I made you up
11.9. – 4.10.2020
With support of Geneva Fonds cantonal d'art contemporain.
I'm not currently in possession of any Renoirs, but I trust it cost a pretty penny. A friend came over
to the Lady's estate for afternoon tea and asked about the purchase, only to discover that the painting
was hung at knee-level, beneath a window, partially covered by a curtain. The friend found the Renoir lovely (as you do), but the peculiar hanging rendered her curious. Thankfully, she didn't remain bewildered for long, as the Lady simply explained: There was a hook!
Hooks are immensely useful for image-makers. If you've got a good hook, it will carry any painting.
A Renoir, a Bonnard, or a Marilou Bal. Marilou's hook is of the lacerating sort. Her hook is girlhood
fandom. Let it sit. I don't want to either, but here we are. Marilou's paintings are revealing.

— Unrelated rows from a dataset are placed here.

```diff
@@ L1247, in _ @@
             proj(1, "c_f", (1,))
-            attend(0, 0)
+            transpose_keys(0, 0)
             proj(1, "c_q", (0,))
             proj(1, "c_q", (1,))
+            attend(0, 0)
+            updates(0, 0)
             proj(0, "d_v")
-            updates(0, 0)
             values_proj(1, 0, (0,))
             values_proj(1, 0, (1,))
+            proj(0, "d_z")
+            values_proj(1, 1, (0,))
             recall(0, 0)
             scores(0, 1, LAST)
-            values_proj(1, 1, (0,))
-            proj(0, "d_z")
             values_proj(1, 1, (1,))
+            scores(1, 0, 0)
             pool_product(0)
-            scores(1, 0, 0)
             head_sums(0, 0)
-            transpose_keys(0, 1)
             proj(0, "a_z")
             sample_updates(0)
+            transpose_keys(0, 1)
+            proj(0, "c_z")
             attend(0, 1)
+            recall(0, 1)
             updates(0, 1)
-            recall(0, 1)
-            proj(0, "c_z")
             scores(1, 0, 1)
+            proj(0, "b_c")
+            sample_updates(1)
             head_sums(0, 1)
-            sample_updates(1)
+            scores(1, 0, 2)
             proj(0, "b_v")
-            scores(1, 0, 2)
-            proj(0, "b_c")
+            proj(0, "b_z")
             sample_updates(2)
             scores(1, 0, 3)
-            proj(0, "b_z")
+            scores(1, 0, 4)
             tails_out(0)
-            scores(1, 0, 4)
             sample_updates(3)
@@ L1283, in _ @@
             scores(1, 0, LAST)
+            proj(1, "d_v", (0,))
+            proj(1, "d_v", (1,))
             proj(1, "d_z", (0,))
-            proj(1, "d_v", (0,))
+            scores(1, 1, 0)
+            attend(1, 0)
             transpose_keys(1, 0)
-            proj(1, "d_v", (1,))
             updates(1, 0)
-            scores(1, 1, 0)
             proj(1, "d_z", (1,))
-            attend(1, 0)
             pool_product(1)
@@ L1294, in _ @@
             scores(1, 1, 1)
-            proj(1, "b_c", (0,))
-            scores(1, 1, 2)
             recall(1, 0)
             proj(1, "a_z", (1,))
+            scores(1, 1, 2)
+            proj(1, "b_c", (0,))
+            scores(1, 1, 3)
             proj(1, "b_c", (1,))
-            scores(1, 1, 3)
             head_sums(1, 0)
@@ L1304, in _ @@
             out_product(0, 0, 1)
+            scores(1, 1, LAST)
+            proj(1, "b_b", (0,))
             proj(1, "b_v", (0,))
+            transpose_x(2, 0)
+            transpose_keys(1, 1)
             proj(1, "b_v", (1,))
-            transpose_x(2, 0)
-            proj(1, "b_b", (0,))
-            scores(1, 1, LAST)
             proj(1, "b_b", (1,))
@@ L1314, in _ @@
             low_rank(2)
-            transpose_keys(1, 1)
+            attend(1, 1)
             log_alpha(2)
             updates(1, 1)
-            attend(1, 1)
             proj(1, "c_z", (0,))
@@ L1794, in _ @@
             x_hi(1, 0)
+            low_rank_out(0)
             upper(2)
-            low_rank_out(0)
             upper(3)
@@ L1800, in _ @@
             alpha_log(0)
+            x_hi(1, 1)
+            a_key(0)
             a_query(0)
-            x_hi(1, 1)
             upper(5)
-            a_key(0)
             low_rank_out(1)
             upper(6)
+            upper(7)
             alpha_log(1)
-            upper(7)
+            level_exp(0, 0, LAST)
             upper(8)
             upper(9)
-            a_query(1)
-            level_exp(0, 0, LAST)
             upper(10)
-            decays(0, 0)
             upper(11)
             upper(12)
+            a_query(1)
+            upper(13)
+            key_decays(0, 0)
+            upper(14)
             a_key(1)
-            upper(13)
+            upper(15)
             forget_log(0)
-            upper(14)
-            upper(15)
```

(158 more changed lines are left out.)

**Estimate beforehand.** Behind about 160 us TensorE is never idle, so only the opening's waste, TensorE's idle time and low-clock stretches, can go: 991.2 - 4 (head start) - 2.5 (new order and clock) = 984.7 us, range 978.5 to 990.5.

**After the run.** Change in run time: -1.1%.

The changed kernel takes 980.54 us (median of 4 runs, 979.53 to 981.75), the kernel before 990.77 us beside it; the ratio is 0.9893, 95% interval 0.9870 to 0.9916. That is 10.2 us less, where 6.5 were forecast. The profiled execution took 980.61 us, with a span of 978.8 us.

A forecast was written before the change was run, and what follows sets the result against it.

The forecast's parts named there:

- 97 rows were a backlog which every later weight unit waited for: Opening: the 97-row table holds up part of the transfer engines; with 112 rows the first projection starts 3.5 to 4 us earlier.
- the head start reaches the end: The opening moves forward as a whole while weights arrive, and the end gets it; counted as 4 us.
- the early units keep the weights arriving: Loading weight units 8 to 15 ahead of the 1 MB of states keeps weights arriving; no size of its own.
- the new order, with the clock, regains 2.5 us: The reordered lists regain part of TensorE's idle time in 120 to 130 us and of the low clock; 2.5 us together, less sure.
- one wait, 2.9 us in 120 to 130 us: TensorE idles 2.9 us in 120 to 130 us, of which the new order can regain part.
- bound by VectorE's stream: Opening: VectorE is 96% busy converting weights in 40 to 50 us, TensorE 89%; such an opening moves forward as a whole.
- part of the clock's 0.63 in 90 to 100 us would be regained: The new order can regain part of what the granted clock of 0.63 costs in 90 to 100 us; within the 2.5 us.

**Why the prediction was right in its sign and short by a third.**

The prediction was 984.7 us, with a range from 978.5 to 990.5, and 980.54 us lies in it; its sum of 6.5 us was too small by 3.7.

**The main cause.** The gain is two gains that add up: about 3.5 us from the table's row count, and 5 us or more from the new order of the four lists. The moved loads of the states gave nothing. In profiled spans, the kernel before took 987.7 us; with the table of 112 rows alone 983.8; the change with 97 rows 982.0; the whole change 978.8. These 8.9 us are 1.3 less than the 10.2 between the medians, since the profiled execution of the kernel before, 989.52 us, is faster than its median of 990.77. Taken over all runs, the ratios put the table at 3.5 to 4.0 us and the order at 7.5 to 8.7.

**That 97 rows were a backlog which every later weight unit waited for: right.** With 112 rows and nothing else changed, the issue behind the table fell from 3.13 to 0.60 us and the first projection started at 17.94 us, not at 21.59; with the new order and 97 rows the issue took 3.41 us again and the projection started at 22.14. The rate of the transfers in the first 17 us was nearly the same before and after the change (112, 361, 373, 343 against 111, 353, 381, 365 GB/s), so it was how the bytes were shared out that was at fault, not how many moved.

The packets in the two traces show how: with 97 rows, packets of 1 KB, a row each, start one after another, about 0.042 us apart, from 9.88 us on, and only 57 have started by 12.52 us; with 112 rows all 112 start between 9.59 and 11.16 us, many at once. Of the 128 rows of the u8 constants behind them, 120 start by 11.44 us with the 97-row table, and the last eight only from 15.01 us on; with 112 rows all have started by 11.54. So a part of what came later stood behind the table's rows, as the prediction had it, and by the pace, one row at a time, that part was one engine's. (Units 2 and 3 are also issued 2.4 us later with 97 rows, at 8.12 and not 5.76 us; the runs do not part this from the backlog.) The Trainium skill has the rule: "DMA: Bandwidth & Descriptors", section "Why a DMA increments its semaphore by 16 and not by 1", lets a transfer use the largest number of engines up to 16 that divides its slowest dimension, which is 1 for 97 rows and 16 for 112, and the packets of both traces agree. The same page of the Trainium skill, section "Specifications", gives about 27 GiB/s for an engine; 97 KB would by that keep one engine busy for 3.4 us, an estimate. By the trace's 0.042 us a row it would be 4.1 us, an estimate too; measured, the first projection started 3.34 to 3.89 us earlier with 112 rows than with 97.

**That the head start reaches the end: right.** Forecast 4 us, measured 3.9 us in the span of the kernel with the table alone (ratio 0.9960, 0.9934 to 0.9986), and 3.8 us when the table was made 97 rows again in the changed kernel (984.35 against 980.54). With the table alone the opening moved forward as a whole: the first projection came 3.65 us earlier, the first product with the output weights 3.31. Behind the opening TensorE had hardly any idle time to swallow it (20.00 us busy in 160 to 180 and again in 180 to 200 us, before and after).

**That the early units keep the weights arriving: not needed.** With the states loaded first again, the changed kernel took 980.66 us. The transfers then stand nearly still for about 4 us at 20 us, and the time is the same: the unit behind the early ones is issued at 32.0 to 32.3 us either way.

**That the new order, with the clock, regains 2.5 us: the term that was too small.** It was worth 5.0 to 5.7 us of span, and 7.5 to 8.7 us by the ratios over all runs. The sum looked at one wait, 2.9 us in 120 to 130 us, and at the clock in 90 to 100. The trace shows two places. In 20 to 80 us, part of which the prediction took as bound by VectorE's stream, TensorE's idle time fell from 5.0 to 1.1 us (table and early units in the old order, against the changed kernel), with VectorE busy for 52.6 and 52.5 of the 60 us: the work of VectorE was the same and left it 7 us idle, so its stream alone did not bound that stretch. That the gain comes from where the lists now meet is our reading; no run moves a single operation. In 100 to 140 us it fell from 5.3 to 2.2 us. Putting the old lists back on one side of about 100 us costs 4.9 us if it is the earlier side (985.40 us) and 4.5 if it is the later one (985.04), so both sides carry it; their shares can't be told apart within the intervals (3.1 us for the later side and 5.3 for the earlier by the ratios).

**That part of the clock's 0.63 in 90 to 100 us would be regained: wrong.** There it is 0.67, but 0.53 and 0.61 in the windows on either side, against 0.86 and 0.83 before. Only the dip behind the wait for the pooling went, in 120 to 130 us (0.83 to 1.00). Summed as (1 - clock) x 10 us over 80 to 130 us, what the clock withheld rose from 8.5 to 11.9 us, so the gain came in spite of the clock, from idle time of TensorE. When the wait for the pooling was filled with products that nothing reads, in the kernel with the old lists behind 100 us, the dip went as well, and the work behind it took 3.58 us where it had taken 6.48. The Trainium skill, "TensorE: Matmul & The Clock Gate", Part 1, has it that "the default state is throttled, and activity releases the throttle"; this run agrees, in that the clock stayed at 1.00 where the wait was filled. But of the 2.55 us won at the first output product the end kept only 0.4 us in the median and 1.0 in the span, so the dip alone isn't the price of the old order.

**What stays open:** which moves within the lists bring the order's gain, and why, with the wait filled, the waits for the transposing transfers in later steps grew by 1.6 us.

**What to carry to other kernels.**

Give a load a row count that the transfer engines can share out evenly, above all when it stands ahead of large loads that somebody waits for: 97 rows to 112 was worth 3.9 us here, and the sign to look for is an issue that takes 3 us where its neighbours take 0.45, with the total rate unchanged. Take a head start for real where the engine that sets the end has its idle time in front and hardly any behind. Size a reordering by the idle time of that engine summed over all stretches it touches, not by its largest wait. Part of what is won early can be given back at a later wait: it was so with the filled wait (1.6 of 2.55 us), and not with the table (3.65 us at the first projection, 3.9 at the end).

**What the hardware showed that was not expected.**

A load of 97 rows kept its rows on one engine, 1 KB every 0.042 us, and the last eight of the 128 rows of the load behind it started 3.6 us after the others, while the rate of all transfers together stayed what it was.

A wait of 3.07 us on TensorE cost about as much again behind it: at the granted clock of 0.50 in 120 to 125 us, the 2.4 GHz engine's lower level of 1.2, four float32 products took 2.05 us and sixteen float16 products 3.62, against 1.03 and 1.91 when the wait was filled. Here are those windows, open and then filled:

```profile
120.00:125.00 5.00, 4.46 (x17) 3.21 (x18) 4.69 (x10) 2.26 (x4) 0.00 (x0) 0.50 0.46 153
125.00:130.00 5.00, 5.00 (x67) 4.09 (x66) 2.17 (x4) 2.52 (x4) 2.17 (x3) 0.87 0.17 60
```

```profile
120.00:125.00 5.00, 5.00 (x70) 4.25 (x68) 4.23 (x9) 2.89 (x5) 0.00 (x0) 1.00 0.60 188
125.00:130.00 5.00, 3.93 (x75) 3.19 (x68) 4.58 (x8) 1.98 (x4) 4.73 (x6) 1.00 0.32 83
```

Attractive, trivial, intense, anachronistic and somewhat embarrassing. Perhaps I'm projecting, but
anyone claiming projection is an irrelevant method for reading paintings is a dirty liar. The paintings in
I Made You Up will not be ignored. Their motifs are too insistant, too available, the skill with which they're executed is far too palpable, knowing and refined. The brushstrokes come off as rapid for an untrained eye. Dreamy, patchy blots of colour, hilariously close to a late, senile Monet, had he taken the technological development that made his outdoors studies possible into account so he could see the poor images of Paris. Faded excerpts of images made for commercial circulation, for reeling us in. I'm hooked.
While we were hanging the paintings, I stepped outdoors to admire them at a distance, only to find that they had transformed our gallery to an unstable beauty salon. A drastically made-up eye lazily judging me from a distance. Disdainful, disinterested and beautiful, it dragged me back, involuntarily, to my adolesence.
I remember those twins with the expertly applied matte lip makeup. I can't remember where excactly I saw them, but I suspect it was a rainy bus stop in the early naughties. The colour scheme like sunfaded printouts, unspecified yet expertedly stoking feelings of longing and inadequacy. Those brief visual prods presented everywhere, their potency based on their omnipresence, which sediments in our brains, like snippets of popular songs, like memes, like hooks.